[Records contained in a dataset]
......

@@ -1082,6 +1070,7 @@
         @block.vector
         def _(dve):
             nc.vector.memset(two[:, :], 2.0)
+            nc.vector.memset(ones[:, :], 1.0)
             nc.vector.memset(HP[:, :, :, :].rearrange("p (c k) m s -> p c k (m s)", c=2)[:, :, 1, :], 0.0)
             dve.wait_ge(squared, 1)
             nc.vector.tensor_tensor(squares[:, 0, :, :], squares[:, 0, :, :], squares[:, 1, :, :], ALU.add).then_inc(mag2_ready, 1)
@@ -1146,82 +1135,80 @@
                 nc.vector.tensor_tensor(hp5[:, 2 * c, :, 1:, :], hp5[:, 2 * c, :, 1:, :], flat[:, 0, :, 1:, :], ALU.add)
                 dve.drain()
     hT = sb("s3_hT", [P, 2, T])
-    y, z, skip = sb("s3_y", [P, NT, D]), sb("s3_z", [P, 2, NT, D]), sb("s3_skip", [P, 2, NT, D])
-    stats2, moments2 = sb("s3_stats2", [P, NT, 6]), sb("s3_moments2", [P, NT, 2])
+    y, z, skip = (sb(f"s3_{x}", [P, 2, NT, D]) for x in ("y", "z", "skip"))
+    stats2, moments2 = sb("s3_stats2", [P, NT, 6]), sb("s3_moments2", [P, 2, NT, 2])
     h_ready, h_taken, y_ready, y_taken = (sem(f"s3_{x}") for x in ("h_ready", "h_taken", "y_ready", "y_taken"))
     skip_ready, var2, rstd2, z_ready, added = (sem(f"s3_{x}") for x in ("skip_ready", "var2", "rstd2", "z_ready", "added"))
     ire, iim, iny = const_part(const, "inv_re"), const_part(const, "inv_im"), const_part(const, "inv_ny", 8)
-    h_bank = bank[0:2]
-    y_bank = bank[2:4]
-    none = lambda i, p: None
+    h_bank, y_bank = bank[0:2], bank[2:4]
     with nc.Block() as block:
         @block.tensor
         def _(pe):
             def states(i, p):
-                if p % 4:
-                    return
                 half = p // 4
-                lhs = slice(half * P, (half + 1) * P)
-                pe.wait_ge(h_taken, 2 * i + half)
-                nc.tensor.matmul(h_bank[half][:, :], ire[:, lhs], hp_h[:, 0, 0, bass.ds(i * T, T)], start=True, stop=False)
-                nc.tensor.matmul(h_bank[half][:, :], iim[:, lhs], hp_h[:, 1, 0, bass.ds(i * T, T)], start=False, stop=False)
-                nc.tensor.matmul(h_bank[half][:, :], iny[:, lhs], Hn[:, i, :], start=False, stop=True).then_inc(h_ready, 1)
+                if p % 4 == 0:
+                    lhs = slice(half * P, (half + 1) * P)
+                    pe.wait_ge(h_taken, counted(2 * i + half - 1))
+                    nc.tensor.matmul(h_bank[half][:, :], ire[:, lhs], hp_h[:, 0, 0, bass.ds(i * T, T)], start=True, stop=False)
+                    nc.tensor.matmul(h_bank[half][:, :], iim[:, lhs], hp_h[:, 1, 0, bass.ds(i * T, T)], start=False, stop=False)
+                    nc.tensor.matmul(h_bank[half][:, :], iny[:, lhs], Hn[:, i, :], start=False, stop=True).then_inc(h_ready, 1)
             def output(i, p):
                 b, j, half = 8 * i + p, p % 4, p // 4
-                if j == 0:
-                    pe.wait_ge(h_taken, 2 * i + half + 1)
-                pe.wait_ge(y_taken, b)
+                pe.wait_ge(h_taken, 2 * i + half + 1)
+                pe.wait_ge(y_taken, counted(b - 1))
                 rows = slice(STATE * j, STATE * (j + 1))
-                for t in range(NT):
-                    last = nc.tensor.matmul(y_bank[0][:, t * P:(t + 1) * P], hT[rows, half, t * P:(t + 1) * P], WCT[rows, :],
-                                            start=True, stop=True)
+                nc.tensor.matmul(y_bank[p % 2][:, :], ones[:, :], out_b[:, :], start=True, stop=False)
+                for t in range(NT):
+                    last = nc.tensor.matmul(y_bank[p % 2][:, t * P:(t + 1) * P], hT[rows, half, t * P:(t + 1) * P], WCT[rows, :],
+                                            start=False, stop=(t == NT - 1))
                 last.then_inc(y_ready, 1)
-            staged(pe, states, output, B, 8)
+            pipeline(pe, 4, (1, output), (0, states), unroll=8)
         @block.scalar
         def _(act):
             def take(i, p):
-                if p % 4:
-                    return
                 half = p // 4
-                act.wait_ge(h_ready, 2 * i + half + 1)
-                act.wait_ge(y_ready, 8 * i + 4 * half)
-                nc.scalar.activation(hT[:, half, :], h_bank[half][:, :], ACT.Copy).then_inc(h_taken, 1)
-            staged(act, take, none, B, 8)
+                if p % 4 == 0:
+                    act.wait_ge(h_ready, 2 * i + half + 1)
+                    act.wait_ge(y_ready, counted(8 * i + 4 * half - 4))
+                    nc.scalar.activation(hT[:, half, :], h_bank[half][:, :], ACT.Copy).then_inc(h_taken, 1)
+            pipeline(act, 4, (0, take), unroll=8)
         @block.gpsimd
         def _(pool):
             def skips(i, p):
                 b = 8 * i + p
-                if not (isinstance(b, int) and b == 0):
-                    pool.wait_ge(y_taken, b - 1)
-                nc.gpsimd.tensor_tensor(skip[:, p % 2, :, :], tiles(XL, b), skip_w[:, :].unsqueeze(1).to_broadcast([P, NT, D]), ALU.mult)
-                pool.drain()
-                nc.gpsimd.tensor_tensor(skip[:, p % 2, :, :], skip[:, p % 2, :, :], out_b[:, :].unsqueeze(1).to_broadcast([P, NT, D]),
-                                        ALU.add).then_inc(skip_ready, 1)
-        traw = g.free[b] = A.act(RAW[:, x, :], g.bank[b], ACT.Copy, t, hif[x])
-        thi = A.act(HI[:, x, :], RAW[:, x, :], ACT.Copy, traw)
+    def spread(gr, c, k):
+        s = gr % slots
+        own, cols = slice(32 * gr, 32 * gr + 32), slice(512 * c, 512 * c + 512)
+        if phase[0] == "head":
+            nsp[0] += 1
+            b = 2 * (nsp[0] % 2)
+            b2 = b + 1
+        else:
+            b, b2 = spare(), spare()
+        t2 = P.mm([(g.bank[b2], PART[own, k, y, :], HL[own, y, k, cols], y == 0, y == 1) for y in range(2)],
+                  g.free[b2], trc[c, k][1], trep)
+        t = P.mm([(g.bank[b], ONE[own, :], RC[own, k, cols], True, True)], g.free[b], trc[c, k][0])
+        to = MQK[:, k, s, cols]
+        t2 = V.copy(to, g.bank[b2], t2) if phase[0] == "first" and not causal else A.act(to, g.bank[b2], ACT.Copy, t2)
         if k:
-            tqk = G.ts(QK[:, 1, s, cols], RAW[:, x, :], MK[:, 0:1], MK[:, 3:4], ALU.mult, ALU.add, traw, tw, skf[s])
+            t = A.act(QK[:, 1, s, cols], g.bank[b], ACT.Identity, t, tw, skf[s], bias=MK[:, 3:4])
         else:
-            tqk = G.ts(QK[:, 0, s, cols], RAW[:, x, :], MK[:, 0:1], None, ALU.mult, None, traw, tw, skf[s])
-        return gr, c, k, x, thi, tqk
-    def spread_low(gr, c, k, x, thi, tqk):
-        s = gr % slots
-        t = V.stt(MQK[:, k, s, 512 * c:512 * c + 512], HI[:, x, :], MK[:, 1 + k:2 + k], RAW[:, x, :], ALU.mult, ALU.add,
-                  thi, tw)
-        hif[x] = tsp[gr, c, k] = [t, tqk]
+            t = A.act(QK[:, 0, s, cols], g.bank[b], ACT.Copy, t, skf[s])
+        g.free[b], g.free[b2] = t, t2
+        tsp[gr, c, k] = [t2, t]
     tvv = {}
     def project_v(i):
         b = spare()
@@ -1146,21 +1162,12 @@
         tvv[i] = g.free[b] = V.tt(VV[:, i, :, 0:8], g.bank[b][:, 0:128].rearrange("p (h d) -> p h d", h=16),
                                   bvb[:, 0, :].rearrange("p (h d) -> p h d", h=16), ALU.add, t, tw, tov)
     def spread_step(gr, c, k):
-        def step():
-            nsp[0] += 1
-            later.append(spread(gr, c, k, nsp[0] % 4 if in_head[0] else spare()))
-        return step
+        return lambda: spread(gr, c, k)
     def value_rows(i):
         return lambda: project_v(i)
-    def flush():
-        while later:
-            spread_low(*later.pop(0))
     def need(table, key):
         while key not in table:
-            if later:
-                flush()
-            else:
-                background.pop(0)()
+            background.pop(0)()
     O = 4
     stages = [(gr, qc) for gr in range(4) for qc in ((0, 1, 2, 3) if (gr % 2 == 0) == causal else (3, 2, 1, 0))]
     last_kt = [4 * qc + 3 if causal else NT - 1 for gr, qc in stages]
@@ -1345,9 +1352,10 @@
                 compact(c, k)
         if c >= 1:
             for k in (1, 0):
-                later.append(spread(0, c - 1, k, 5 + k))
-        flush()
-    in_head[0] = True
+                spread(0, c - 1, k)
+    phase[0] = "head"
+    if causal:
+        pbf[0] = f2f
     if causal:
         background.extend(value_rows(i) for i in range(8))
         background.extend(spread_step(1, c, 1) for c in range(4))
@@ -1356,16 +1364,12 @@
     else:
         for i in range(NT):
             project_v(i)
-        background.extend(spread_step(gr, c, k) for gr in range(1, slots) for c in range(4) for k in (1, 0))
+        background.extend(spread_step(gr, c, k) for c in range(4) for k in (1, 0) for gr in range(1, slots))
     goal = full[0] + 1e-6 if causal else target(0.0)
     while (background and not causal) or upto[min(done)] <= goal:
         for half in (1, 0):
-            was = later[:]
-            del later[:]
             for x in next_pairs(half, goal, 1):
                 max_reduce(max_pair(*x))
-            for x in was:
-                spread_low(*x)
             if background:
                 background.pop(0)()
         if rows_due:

......

Task statement: Show the lines in the entries above that include the string "free".

Completed exercise:
-        traw = g.free[b] = A.act(RAW[:, x, :], g.bank[b], ACT.Copy, t, hif[x])
+                  g.free[b2], trc[c, k][1], trep)
+        t = P.mm([(g.bank[b], ONE[own, :], RC[own, k, cols], True, True)], g.free[b], trc[c, k][0])
+        g.free[b], g.free[b2] = t, t2
         tvv[i] = g.free[b] = V.tt(VV[:, i, :, 0:8], g.bank[b][:, 0:128].rearrange("p (h d) -> p h d", h=16),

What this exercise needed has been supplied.